И в самом деле, ученые мужи, просвещавшие юношество в стенах старой, некогда монастырской, школы, под мягким руководством добродушного, вечно нюхавшего табак старика директора, были люди безобидные и незлобивые, все, как один, полагавшие, что наука и веселье отнюдь не исключают друг друга, и старавшиеся внести в свое дело снисходительную благожелательность.

В средних классах преподавал латынь некий долговязый господин с русыми бакенбардами и живыми блестящими глазами, по фамилии Пастор, ранее и вправду бывший пастором, который не переставал радоваться совпадению своей фамилии со своим духовным званием и устанавливать, что латинское слово «pastor» означает: «пастырь», «пастух». Любимым его изречением было: «Безгранично ограниченный», и никто так никогда и не узнал, говорилось ли это в шутку или всерьез.

Развлекал он учеников и своим виртуозным умением втягивать губы в рот и вновь выпускать их с таким треском, словно выскочила пробка из бутылки с шампанским. Он любил также, большими шагами расхаживая по классу, с невероятной живостью описывать тому или другому ученику его будущее, с целью расшевелить воображение мальчиков. Но тут же становился серьезен и переходил к работе, то есть приказывал им читать стихи – вернее, ловко облеченные им в стихотворную форму правила затруднительных грамматических построений и речевых оборотов, которые он сам «декламировал» с несказанной торжественностью, отчеканивая ритм и рифмы…

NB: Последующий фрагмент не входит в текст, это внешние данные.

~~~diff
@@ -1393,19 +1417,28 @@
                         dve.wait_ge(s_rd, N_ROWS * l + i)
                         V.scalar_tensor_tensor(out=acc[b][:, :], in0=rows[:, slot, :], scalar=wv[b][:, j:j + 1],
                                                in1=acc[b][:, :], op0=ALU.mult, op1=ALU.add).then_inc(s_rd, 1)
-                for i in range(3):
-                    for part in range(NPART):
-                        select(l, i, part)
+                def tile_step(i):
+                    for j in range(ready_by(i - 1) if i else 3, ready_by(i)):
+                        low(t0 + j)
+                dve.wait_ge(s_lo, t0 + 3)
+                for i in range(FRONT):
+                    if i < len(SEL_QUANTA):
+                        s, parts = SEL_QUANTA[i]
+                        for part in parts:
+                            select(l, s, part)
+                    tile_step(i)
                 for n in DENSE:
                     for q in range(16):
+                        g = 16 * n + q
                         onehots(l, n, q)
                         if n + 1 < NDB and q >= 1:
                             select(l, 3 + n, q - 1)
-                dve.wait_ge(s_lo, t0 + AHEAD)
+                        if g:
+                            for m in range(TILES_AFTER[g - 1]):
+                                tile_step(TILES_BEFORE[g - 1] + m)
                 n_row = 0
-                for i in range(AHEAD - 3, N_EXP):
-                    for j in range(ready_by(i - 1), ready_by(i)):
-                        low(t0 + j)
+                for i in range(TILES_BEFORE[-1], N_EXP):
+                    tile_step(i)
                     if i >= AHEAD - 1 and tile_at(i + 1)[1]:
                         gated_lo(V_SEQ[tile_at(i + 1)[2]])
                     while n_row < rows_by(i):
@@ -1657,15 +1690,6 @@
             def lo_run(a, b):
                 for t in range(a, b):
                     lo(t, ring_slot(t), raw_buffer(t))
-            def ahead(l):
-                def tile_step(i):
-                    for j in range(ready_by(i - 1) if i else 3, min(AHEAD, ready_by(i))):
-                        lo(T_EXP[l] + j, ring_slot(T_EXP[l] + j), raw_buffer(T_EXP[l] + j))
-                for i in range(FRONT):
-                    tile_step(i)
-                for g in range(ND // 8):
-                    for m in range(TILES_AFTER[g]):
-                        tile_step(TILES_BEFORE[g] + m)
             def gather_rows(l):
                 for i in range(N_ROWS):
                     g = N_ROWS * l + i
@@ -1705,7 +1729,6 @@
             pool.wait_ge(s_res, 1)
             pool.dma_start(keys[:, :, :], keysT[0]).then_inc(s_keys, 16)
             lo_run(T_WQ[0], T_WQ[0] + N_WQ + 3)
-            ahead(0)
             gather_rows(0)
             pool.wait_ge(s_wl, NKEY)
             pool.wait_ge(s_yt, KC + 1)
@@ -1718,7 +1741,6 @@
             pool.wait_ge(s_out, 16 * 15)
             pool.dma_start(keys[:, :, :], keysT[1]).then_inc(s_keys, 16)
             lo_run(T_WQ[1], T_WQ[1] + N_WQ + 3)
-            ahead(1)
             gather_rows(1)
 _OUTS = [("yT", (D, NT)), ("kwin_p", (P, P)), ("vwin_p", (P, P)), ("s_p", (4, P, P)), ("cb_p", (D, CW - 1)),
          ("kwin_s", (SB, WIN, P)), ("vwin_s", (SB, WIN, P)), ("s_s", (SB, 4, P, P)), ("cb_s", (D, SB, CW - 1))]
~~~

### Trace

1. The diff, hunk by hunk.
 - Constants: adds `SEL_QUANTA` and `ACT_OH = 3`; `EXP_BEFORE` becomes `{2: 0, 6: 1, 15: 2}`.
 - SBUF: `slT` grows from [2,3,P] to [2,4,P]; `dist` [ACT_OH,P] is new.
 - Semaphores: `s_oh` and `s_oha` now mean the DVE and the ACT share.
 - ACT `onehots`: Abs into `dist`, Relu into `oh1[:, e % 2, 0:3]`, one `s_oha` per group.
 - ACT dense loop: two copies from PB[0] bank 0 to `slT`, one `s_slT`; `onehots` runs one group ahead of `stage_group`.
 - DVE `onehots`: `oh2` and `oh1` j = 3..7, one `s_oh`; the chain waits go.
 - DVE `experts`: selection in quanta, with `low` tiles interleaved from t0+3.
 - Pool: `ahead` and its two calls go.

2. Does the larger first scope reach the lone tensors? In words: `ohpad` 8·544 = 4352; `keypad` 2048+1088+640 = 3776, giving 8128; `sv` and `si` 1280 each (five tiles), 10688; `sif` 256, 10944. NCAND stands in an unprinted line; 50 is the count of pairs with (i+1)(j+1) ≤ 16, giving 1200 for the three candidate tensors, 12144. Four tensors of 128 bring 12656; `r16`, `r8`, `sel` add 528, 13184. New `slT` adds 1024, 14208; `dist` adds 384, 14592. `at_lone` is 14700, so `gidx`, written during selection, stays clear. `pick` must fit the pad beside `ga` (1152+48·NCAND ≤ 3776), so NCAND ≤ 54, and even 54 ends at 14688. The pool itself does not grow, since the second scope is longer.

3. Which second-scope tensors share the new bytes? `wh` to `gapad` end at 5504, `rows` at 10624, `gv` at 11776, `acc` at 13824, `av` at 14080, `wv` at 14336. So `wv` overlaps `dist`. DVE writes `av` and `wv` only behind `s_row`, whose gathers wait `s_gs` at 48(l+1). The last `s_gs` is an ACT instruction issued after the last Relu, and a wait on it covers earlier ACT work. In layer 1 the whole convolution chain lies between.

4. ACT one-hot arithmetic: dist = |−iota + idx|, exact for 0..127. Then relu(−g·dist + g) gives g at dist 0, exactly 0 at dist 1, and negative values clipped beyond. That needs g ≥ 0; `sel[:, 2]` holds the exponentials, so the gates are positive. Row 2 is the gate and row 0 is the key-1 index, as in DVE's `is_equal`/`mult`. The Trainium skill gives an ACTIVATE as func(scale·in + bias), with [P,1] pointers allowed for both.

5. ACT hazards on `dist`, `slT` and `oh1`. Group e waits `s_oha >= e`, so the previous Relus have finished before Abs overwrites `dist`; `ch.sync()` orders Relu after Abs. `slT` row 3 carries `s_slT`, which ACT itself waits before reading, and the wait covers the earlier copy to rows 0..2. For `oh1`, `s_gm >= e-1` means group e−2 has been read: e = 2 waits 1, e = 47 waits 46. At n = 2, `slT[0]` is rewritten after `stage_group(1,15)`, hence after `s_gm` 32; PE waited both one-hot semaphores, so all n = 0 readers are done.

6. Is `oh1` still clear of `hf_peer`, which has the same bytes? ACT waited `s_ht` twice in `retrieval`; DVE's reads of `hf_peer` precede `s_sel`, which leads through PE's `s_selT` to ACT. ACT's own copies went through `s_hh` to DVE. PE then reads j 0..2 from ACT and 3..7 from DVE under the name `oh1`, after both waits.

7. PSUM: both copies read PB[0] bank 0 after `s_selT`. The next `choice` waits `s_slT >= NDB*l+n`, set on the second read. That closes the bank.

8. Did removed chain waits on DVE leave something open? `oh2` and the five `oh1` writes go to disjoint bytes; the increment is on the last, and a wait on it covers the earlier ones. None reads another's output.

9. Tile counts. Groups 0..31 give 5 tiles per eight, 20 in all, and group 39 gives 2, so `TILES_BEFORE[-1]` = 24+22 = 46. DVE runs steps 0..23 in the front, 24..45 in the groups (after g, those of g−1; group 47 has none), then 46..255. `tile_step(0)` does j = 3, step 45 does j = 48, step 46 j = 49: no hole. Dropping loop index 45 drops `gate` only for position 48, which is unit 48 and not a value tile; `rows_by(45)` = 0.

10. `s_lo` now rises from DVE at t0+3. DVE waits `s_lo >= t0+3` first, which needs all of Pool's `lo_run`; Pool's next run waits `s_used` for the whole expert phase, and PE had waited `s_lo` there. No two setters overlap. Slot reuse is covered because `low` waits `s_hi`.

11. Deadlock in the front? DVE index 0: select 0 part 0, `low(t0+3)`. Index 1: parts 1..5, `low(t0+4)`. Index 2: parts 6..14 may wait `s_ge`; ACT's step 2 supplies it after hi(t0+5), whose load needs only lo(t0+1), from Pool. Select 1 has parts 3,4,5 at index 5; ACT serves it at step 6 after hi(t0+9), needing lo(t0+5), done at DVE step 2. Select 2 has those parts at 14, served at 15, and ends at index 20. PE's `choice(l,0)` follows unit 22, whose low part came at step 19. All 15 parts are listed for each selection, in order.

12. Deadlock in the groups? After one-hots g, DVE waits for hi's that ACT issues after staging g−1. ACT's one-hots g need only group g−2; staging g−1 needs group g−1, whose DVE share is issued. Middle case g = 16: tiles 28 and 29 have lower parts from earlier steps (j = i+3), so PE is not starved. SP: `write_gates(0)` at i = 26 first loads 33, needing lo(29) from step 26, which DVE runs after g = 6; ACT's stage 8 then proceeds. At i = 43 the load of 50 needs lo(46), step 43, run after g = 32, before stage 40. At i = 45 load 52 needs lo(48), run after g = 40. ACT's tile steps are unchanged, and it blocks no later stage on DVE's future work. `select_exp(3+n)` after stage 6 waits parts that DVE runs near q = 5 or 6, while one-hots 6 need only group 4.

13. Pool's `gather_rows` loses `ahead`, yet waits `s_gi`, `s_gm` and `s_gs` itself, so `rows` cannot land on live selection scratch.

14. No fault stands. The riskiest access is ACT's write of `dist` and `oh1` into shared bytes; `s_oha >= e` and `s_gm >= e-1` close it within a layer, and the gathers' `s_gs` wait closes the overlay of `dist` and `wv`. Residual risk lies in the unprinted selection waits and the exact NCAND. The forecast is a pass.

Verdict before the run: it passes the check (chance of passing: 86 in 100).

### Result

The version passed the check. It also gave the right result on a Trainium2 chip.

Юность Тома и Христиана… Ничего примечательного о ней не расскажешь. В ту пору дом Будденброков был озарен солнечным светом, и дела в конторе и ее отделениях шли как по маслу. Правда, иногда все же случались грозы или досадные происшествия, вроде следующего.

Господин Штут, портной с Глокенгиссерштрассе, супруга которого промышляла скупкой старой одежды и потому вращалась в высших кругах, г-н Штут, чье округлое брюхо, обтянутое шерстяной фуфайкой, мощно выпирало из панталон, сшил за семьдесят марок два костюма для молодых Будденброков, но, по желанию обоих, согласился поставить в счет восемьдесят и вручить им разницу чистоганом, – дельце пусть не совсем чистое, но не такое уж из ряда вон выходящее.

Беда заключалась в том, что какими-то неисповедимыми путями все это выплыло наружу, так что г-ну Штуту пришлось облачиться в черный сюртук поверх шерстяной фуфайки и предстать перед консулом Будденброком, который в его присутствии учинил строжайший допрос Тому и Христиану. Г-н Штут, стоявший подле кресла консула, широко расставив ноги и почтительно склонив голову, заверил последнего, что «раз уж такое вышло дело», он рад будет получить и семьдесят марок, – «ничего не попишешь, коли так повернулось…». Консул был в негодовании от этой выходки сыновей. Впрочем, по зрелом размышлении он решил впредь выдавать им больше карманных денег, ибо сказано: «Не введи нас во искушение».

На Томаса Будденброка явно приходилось возлагать больше надежд, чем на его брата.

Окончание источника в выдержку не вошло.